======== RECORDS FOR THE TASK

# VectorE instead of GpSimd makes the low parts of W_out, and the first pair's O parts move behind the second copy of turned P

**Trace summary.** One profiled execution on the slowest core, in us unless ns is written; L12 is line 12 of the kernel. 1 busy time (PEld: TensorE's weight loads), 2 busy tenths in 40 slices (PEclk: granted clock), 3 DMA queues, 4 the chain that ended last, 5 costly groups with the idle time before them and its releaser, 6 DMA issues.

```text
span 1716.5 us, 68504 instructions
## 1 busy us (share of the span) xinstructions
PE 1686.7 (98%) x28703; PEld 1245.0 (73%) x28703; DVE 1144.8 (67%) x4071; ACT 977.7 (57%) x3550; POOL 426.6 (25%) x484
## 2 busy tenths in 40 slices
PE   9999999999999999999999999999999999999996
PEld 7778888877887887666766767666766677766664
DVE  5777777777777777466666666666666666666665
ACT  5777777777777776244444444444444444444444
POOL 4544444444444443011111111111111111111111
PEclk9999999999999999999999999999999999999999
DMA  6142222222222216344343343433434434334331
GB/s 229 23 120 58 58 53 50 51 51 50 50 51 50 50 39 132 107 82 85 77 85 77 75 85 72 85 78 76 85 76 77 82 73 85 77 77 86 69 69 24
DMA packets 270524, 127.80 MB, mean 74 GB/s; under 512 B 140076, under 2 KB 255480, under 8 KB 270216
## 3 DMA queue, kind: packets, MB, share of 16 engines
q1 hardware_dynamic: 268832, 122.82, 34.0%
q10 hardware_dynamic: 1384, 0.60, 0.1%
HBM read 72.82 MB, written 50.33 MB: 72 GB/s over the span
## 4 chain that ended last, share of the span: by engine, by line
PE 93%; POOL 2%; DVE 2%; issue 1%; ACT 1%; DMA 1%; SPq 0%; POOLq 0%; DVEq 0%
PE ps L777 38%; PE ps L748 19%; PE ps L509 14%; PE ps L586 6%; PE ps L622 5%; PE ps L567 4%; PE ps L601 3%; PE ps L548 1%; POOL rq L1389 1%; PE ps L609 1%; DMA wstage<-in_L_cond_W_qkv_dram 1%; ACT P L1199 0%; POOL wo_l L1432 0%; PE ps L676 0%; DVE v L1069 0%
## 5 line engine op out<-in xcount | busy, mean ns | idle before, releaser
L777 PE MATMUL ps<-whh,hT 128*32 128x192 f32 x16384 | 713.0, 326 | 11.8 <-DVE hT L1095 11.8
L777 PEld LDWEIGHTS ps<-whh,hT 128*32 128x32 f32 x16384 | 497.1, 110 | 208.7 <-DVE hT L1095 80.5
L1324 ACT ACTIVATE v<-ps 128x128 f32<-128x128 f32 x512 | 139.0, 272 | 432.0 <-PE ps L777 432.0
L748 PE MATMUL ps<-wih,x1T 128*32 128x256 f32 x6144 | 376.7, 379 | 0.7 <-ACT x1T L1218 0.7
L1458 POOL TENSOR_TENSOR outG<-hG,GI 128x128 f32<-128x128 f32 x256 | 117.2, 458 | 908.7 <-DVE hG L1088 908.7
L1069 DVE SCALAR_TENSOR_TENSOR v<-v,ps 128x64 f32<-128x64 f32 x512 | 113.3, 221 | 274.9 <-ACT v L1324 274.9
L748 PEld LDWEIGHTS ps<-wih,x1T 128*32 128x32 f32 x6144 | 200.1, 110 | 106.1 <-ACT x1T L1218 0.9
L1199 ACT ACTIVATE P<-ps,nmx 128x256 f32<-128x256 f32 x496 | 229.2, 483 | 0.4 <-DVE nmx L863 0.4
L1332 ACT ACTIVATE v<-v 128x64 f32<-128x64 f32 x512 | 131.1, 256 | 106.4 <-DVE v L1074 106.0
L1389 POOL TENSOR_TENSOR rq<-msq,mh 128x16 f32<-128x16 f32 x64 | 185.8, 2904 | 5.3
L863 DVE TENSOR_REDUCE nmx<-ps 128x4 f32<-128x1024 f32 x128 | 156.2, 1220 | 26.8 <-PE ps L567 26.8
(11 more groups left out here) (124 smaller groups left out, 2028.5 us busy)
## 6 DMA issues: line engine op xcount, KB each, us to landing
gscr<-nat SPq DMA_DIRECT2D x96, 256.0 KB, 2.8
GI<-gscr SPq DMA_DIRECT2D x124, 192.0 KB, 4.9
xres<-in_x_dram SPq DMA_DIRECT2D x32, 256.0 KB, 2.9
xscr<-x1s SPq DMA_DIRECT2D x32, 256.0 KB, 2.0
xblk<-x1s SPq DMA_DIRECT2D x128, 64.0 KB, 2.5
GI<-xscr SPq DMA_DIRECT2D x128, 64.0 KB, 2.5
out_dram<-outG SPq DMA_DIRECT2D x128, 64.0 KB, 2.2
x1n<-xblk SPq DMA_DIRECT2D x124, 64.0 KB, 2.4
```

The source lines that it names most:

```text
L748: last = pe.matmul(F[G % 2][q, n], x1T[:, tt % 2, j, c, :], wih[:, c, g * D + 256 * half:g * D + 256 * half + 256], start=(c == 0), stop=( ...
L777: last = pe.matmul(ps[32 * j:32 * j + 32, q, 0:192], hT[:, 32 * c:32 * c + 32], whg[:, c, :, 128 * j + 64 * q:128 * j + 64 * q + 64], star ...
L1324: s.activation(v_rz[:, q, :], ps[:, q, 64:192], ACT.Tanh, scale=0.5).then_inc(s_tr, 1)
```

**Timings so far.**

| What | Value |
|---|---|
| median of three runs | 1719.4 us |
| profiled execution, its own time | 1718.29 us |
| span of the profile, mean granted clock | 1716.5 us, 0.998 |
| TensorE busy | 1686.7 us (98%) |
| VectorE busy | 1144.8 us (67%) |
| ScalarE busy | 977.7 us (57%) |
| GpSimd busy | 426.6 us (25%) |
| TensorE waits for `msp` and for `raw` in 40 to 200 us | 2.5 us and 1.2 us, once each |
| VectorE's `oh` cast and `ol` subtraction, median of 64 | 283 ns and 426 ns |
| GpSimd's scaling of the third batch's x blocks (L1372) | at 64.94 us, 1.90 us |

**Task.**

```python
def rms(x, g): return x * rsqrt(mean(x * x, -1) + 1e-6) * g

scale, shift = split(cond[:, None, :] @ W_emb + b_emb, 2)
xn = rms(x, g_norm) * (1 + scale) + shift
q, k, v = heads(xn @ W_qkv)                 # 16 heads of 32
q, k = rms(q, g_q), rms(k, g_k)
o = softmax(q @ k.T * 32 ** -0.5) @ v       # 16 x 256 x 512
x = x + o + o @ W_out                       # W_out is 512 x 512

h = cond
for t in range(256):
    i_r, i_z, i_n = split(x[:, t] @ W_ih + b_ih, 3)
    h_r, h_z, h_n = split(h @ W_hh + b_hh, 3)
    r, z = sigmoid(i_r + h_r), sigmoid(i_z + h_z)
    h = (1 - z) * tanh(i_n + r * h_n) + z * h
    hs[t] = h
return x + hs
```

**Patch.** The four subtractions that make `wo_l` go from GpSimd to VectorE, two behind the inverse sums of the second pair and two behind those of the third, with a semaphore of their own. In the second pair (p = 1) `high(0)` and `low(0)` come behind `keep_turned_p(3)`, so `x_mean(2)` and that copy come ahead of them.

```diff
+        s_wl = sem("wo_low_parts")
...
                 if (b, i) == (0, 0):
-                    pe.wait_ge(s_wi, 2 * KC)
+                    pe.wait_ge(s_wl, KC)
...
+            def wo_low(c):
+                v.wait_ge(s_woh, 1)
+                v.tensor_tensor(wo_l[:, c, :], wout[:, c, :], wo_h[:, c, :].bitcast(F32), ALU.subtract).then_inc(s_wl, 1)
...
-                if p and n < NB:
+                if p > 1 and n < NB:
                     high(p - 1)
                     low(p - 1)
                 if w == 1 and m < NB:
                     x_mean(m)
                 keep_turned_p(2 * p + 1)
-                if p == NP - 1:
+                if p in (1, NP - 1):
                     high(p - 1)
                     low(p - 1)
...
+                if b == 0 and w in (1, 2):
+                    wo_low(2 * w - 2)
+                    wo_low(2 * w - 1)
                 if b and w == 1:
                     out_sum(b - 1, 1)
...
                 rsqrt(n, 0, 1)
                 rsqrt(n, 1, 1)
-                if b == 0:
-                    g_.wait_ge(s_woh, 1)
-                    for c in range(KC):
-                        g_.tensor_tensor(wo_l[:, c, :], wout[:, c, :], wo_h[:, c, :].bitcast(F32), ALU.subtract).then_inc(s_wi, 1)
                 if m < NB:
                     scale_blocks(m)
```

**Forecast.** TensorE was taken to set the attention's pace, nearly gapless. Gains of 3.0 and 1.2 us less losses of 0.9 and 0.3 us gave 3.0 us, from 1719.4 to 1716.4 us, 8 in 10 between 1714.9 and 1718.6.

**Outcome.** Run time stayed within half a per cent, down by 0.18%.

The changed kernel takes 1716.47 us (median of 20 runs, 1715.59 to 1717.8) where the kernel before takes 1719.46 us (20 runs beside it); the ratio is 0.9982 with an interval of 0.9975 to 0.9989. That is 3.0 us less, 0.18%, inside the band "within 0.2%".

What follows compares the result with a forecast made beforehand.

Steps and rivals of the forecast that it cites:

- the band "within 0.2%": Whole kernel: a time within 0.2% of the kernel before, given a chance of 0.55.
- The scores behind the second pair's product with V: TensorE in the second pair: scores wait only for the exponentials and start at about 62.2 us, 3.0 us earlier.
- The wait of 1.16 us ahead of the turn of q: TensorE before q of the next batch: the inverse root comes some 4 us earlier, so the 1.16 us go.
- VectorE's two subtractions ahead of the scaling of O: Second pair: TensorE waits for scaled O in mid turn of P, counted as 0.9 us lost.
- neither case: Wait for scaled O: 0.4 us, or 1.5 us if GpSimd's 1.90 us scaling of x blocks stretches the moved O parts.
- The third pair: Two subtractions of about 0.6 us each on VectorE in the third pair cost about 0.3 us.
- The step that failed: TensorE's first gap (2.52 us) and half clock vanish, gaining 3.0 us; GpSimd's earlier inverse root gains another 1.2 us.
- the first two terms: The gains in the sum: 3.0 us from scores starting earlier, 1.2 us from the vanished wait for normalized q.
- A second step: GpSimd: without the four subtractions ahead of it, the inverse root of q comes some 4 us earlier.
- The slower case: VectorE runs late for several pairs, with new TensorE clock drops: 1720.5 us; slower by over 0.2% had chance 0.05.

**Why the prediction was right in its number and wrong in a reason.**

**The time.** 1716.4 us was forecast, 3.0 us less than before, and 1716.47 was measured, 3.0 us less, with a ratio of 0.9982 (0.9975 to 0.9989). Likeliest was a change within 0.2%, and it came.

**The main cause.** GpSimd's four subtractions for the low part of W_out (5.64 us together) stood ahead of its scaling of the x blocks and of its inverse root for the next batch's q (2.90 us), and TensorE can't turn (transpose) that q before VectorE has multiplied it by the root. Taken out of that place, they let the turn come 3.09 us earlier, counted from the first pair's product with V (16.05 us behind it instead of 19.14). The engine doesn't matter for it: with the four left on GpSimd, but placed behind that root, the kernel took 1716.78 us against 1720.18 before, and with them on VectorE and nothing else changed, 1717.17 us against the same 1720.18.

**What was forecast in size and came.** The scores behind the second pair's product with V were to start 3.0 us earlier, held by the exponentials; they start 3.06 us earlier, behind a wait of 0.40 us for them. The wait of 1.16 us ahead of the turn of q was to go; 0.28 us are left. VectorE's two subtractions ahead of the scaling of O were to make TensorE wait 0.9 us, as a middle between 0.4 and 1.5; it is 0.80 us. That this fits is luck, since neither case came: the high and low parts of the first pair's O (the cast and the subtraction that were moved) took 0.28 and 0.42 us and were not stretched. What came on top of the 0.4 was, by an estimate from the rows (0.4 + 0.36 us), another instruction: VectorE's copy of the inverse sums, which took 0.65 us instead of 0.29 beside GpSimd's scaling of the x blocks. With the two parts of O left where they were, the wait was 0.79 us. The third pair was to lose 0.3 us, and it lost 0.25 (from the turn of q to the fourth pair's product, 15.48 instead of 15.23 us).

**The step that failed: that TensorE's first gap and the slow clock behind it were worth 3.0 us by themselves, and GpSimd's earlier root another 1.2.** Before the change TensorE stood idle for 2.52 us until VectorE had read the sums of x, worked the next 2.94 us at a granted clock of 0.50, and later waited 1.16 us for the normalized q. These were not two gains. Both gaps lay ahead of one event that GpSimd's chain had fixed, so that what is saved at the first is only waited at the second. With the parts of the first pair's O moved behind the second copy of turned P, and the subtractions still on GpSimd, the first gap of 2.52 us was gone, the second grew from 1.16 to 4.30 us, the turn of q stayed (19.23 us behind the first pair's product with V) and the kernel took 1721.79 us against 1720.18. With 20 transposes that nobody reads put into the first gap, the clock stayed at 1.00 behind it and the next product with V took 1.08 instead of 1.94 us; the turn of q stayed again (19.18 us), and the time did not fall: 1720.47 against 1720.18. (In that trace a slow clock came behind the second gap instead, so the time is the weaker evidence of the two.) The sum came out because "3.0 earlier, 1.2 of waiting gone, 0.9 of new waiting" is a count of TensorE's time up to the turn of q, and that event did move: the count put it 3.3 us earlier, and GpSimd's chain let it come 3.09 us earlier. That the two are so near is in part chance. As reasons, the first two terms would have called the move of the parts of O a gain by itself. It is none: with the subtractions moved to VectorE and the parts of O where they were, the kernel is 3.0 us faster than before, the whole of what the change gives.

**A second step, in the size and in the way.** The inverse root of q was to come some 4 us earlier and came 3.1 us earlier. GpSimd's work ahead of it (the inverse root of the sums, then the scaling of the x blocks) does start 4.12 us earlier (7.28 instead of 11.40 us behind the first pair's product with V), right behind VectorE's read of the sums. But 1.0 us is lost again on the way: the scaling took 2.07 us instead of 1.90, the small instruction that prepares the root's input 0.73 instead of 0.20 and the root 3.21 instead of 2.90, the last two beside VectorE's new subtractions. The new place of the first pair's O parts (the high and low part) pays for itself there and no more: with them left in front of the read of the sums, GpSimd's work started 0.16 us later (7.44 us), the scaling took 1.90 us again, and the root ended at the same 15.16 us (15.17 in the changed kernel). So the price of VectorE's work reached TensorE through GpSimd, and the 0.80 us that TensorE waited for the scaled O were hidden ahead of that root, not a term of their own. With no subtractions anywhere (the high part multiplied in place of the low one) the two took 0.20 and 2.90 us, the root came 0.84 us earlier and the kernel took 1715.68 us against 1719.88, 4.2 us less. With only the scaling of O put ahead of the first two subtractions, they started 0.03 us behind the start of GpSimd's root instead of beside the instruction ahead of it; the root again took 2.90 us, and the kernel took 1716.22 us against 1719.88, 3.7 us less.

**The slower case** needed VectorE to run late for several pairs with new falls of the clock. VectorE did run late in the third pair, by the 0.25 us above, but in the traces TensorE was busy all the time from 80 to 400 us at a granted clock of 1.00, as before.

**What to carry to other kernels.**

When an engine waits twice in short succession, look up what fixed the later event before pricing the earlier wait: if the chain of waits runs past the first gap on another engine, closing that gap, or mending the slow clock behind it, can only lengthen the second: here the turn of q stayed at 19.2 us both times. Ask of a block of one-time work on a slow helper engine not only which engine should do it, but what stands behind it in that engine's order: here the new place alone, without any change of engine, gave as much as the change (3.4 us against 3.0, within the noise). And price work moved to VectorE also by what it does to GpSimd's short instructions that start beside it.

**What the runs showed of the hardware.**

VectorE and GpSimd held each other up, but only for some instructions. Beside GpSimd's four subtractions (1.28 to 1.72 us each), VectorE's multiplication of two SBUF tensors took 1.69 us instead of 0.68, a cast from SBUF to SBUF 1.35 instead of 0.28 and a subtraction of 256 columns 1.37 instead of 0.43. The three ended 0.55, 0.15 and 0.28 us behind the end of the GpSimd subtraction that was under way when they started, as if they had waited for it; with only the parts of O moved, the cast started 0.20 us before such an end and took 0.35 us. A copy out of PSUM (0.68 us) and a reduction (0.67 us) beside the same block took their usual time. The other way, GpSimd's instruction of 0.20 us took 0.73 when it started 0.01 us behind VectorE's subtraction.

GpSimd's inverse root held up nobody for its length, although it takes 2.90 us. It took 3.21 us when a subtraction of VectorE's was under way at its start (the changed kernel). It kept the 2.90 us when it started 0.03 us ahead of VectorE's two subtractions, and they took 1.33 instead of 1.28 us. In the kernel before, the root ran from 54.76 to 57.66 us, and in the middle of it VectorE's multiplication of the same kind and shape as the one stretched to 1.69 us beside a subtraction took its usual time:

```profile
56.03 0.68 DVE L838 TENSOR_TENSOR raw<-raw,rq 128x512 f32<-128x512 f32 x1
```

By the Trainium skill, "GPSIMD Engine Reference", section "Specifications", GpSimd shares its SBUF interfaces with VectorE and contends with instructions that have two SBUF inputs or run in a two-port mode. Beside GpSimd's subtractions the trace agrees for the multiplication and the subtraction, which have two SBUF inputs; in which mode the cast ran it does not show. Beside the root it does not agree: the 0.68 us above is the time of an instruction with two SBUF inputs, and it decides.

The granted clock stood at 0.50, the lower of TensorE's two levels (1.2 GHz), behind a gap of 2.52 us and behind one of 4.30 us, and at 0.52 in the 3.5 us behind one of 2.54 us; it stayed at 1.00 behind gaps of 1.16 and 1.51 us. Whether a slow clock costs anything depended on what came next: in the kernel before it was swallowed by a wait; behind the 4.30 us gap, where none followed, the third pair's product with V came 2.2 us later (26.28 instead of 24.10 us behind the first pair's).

================

(AIM OF THE TASK): In the data above, copy every line where the string "PEld" appears.

(WRITTEN ANSWER):
**Trace summary.** One profiled execution on the slowest core, in us unless ns is written; L12 is line 12 of the kernel. 1 busy time (PEld: TensorE's weight loads), 2 busy tenths in 40 slices (PEclk: granted clock), 3 DMA queues, 4 the chain that ended last, 5 costly groups with the idle time before them and its releaser, 6 DMA issues.
PE 1686.7 (98%) x28703; PEld 1245.0 (73%) x28703; DVE 1144.8 (67%) x4071; ACT 977.7 (57%) x3550; POOL 426.6 (25%) x484
PEld 7778888877887887666766767666766677766664
L777 PEld LDWEIGHTS ps<-whh,hT 128*32 128x32 f32 x16384 | 497.1, 110 | 208.7 <-DVE hT L1095 80.5
L748 PEld LDWEIGHTS ps<-wih,x1T 128*32 128x32 f32 x6144 | 200.1, 110 | 106.1 <-ACT x1T L1218 0.9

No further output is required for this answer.